→ EXERCISE DETAILS
Retype, word for word, every line from the one holding "The account below" through the one holding "- allowances for" in the entries below, both included, and only those lines.
================
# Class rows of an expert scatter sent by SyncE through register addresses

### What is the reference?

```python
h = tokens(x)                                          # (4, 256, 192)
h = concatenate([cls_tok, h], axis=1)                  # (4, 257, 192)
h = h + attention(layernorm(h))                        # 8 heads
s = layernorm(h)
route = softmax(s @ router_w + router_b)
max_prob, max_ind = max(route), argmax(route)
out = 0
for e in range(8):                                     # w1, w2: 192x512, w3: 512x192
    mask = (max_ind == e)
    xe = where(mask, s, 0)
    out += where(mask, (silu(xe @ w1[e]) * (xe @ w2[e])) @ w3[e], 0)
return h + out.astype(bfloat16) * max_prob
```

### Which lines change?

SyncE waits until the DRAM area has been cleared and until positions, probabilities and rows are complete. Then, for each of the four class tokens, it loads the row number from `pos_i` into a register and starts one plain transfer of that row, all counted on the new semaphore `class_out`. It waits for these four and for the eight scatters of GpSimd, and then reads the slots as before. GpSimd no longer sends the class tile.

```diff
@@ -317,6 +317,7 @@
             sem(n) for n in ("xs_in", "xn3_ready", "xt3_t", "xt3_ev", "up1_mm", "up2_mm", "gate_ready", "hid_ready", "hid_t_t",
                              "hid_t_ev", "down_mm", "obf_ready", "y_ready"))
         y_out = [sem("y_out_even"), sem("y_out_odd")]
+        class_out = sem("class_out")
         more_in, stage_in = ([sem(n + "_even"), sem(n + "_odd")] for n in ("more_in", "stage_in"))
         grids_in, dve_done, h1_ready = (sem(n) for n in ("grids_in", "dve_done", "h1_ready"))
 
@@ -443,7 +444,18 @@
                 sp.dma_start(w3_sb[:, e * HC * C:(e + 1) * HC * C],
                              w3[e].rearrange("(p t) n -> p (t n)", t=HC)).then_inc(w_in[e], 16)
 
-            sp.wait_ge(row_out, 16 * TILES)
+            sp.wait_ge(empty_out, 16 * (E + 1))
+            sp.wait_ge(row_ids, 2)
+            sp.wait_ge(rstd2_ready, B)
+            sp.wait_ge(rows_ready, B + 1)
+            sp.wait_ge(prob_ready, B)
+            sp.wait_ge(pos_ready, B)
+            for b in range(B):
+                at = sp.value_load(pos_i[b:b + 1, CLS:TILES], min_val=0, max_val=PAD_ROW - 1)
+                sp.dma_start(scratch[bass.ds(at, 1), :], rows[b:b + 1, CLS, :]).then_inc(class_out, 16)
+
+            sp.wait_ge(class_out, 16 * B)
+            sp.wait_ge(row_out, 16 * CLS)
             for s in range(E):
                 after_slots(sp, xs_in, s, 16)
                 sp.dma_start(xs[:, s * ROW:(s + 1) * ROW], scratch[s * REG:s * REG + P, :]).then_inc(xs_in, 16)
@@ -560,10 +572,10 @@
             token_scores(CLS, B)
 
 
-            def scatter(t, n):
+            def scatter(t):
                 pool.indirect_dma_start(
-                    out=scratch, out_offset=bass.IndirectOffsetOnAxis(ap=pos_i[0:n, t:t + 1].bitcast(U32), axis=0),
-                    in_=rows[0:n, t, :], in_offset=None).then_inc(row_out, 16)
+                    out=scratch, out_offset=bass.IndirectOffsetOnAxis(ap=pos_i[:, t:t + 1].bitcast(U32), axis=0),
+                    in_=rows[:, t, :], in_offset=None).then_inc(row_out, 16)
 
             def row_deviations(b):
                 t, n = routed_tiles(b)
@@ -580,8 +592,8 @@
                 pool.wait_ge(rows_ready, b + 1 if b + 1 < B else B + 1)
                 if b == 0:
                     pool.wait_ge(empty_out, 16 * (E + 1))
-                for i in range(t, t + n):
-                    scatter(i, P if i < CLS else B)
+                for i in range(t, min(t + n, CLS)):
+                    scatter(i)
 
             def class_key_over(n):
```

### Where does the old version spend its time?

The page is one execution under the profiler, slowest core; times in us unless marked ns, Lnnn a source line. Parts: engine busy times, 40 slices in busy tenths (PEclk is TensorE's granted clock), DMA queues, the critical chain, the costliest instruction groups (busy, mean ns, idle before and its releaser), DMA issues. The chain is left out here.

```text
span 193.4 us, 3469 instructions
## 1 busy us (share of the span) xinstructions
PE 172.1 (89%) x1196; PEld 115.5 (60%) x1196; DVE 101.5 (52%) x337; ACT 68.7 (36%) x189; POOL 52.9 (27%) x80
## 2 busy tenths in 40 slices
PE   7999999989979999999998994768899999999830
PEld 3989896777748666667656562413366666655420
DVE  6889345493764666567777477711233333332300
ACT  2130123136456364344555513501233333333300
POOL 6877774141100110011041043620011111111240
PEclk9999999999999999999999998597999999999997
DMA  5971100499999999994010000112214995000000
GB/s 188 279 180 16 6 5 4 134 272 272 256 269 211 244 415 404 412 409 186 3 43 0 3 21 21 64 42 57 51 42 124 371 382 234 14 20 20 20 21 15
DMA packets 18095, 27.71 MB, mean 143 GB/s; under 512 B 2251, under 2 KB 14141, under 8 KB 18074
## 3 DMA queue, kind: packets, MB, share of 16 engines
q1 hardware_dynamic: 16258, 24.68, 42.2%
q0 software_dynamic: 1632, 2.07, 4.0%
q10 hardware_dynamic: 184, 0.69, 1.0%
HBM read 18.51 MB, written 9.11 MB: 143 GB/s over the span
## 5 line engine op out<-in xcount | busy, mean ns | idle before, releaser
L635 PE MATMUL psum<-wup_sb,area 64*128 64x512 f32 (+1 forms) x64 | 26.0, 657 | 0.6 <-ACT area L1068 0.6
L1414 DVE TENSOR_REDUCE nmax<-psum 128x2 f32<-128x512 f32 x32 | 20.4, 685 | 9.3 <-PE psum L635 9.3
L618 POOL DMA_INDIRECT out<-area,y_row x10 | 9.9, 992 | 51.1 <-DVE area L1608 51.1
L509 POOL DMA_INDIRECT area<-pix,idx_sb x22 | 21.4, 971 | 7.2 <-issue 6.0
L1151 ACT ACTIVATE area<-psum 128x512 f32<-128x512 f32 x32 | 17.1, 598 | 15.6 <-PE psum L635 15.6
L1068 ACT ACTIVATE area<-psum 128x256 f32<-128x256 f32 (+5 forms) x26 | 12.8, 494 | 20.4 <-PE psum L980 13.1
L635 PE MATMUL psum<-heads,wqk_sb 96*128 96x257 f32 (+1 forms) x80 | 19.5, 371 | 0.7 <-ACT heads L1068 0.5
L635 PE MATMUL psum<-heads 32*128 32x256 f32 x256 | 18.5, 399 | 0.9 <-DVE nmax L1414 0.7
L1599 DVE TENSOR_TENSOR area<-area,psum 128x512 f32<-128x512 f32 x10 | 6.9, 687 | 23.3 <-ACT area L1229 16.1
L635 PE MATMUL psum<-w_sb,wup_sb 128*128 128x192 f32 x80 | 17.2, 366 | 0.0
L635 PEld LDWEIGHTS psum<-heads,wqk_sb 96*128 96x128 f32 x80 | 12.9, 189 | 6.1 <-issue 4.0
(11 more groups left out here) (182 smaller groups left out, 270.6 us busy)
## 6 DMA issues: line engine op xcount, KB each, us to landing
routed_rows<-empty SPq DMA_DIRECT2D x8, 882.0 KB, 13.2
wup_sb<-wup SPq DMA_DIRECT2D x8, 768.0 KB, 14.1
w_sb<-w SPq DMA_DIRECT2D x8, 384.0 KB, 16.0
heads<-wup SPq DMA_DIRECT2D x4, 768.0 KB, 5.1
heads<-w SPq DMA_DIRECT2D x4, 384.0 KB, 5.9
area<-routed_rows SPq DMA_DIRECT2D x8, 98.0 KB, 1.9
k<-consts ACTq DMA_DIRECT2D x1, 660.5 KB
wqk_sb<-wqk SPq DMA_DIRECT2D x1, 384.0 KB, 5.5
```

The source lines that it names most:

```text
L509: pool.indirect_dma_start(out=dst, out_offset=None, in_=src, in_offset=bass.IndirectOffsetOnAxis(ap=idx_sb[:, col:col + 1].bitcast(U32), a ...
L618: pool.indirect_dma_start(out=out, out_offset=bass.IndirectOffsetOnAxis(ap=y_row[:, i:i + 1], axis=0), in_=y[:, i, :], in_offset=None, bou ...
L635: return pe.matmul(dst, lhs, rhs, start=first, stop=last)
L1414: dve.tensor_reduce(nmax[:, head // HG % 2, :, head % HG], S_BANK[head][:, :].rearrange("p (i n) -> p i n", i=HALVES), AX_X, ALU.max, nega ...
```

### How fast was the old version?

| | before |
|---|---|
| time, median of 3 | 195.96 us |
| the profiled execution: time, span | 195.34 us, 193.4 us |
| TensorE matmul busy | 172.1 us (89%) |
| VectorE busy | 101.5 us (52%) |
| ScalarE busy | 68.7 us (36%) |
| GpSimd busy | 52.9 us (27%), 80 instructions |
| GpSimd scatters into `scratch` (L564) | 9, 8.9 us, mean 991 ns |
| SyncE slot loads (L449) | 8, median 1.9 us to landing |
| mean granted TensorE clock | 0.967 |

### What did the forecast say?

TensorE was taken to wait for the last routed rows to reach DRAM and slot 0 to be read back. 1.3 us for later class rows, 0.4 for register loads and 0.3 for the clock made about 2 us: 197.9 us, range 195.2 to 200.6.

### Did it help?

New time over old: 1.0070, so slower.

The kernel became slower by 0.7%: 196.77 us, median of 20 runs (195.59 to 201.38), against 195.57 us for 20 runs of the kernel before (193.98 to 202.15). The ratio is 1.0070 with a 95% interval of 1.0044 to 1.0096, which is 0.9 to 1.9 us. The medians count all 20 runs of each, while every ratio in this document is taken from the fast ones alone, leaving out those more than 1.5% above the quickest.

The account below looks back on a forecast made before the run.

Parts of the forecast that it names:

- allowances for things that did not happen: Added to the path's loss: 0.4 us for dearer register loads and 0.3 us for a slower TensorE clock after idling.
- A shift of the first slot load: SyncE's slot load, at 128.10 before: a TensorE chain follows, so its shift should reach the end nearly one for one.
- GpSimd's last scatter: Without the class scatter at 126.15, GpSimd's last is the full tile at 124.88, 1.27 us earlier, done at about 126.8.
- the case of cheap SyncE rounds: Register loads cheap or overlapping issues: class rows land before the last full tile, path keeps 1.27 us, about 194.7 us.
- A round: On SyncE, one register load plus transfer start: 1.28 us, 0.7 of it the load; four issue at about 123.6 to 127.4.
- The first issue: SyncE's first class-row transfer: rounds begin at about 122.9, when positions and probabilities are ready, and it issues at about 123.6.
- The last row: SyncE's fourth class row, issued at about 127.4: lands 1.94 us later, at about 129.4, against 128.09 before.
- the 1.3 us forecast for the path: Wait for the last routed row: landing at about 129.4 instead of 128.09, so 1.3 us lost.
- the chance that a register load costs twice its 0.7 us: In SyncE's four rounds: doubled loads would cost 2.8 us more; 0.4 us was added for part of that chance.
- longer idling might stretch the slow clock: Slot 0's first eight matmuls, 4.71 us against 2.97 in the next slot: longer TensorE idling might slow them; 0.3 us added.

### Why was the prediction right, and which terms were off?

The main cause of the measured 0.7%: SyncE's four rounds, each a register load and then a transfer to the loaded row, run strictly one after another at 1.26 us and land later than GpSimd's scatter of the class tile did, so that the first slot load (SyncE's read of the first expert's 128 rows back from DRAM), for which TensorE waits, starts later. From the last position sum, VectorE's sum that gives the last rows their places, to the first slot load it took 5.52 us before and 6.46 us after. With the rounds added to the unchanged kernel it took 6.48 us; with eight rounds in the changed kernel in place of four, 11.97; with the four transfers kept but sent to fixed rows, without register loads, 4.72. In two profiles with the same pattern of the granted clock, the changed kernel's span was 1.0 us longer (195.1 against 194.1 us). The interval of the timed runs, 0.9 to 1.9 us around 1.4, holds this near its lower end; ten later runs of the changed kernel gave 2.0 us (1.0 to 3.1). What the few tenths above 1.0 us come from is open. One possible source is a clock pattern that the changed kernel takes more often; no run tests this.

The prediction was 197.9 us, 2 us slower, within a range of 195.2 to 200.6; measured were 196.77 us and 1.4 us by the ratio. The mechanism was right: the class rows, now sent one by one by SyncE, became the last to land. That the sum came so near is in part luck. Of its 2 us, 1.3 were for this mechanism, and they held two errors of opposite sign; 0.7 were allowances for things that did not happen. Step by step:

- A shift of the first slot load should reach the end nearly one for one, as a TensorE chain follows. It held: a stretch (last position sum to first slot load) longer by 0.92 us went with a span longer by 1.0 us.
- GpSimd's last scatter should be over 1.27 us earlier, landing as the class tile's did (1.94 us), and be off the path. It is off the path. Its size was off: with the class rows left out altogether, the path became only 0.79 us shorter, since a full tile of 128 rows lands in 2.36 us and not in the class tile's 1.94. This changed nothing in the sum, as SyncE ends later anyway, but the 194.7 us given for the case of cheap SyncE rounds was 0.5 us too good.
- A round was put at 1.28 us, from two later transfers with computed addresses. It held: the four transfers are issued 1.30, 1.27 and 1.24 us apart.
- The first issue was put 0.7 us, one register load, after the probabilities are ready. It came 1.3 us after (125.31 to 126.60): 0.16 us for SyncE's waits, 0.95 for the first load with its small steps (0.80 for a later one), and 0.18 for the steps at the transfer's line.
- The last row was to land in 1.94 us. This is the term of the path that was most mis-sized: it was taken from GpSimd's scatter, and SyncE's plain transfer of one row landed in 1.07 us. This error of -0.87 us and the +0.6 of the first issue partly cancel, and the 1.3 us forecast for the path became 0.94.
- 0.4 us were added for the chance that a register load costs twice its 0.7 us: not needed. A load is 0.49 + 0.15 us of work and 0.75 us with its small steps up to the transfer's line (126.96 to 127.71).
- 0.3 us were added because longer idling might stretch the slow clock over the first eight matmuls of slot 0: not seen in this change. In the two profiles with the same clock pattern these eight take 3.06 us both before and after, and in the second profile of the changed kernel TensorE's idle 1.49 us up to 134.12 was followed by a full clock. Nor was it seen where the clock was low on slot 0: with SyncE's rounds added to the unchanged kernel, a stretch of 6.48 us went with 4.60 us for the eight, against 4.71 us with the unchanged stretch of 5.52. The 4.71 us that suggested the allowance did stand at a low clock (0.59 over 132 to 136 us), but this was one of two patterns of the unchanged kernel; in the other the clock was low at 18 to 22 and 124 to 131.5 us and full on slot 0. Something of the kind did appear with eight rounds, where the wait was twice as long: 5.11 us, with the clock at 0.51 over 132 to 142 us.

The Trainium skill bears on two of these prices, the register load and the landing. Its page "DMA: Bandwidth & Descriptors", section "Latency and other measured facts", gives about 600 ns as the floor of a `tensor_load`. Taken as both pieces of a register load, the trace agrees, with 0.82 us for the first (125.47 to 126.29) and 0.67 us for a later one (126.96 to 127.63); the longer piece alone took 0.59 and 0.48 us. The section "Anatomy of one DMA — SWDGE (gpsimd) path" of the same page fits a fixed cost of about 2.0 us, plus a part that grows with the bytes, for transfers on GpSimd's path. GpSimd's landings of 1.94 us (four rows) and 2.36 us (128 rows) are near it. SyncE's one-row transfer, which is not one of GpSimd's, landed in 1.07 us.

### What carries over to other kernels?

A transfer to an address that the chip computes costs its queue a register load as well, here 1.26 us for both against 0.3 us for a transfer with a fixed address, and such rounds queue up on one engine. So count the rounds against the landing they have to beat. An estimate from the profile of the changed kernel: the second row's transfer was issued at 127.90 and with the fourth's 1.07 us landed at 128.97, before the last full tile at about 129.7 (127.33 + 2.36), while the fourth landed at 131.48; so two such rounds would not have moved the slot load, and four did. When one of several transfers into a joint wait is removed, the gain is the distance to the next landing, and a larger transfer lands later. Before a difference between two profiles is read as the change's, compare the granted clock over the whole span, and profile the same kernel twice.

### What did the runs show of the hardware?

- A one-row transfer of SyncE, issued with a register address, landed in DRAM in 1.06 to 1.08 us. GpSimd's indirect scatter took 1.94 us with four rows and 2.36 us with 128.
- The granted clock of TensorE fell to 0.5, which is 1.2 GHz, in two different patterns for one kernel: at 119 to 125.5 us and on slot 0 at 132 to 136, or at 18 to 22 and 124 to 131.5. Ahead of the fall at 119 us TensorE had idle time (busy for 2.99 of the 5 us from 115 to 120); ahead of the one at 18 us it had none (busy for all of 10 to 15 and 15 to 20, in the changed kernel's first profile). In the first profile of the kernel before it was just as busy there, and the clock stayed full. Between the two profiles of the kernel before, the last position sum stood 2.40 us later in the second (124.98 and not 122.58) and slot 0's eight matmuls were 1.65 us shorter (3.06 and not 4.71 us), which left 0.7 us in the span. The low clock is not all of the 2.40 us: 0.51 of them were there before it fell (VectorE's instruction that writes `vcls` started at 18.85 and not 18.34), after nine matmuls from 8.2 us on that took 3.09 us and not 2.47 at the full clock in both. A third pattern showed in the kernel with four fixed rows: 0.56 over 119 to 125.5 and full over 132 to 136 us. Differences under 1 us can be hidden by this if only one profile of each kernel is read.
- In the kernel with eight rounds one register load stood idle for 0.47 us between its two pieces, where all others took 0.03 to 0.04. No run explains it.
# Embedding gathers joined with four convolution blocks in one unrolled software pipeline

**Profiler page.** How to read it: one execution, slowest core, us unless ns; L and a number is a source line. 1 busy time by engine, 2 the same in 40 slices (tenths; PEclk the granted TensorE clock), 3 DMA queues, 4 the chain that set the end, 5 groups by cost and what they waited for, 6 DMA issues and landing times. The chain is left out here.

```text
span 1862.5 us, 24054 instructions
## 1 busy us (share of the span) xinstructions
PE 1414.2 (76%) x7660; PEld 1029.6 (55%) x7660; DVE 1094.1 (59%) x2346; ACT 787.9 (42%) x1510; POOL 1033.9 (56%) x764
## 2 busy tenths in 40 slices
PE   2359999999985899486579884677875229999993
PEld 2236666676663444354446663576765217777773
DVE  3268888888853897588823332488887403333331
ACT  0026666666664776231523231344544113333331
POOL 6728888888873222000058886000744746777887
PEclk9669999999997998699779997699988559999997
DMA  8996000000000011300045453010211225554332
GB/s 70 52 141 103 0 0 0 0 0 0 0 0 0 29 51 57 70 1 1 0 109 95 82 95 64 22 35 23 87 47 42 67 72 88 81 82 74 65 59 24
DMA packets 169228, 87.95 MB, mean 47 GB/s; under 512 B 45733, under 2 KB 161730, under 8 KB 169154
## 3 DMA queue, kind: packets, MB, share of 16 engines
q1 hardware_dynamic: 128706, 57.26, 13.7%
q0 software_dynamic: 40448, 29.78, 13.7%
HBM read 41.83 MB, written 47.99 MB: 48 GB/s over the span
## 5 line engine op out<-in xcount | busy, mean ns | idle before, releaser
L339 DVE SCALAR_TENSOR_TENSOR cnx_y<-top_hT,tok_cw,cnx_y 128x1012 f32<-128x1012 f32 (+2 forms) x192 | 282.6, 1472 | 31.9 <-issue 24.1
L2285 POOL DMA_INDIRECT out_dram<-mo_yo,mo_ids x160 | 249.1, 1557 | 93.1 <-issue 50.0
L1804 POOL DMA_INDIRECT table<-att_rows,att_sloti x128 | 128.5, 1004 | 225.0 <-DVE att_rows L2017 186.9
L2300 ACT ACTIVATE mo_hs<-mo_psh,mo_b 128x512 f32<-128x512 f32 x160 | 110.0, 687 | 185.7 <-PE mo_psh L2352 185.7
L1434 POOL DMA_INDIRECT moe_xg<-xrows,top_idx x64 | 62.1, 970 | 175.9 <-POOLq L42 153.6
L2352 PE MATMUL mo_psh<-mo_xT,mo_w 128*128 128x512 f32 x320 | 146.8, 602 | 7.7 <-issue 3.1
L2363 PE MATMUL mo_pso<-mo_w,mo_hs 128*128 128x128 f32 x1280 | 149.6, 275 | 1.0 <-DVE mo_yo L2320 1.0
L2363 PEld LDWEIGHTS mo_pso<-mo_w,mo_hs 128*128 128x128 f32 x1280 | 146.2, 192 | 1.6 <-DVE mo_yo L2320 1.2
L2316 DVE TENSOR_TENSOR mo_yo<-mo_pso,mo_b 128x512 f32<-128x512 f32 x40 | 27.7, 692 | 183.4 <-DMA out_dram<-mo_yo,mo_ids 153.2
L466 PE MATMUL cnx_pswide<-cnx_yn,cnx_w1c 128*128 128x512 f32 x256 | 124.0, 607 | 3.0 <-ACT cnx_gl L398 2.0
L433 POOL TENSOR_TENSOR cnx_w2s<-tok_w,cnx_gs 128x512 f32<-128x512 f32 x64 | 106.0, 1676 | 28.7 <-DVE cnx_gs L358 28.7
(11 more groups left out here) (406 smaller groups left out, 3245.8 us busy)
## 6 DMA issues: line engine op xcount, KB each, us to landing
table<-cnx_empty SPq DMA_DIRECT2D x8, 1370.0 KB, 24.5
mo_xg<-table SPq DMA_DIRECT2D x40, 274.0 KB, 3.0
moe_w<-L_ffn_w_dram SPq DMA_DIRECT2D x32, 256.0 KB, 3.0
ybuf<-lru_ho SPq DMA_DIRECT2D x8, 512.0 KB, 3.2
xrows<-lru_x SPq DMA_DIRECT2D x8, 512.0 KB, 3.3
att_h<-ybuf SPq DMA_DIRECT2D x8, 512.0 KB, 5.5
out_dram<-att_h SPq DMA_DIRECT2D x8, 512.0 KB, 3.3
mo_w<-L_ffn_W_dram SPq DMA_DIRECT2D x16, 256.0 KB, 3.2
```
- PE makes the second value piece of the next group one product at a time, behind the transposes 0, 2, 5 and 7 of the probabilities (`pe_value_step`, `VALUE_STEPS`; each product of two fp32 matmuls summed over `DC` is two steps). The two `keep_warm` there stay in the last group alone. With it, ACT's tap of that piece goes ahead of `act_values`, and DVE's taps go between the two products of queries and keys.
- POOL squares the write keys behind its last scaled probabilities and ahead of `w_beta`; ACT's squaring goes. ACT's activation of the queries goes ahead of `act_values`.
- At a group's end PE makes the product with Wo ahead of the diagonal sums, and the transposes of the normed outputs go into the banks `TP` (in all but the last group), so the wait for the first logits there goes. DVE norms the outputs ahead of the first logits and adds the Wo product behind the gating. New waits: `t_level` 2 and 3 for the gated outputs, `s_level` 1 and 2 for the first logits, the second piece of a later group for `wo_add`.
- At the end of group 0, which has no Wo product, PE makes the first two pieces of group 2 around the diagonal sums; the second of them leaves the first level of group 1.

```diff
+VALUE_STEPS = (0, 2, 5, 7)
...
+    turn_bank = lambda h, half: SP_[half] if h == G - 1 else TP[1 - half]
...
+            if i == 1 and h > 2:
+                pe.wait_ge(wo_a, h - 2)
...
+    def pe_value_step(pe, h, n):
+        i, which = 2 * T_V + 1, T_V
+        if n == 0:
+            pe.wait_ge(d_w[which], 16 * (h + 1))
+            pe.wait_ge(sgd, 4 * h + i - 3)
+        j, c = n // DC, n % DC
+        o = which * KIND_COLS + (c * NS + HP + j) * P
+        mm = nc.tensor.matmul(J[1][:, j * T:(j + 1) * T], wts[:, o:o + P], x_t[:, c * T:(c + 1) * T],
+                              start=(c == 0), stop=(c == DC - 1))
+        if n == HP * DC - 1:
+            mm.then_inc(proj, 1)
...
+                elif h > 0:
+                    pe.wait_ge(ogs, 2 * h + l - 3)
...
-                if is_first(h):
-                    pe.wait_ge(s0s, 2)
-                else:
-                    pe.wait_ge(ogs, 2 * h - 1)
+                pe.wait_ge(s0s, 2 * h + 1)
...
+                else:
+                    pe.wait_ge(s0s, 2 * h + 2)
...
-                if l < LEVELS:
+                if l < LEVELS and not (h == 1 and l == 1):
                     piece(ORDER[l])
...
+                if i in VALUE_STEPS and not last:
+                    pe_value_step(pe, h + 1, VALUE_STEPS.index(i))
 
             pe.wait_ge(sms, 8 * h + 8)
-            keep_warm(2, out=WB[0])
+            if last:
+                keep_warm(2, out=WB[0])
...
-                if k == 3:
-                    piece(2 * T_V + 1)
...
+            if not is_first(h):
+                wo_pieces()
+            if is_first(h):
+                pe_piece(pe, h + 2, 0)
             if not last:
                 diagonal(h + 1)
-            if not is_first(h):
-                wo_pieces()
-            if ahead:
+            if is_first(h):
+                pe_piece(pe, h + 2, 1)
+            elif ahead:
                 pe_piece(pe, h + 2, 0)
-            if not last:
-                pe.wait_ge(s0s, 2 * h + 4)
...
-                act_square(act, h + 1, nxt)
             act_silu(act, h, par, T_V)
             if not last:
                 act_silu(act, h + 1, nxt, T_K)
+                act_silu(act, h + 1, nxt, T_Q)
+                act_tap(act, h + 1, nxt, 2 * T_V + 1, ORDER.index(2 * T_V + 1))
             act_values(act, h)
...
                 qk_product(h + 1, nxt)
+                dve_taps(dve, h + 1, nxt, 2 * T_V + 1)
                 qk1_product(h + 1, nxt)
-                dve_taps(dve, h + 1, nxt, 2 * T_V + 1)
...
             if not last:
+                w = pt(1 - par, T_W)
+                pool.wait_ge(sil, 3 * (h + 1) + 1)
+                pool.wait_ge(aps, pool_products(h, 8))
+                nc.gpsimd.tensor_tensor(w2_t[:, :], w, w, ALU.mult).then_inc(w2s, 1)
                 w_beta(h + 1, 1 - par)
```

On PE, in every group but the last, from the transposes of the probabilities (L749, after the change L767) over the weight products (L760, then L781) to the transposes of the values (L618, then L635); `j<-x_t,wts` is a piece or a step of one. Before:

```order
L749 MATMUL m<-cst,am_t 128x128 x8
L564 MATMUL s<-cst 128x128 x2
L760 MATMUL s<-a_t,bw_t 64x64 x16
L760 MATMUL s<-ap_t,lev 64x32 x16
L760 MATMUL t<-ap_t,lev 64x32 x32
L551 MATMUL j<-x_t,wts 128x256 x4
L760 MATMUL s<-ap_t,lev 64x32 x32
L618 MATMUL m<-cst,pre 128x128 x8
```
================
→ TASK RESPONSE
The account below looks back on a forecast made before the run.

Parts of the forecast that it names:

- allowances for things that did not happen: Added to the path's loss: 0.4 us for dearer register loads and 0.3 us for a slower TensorE clock after idling.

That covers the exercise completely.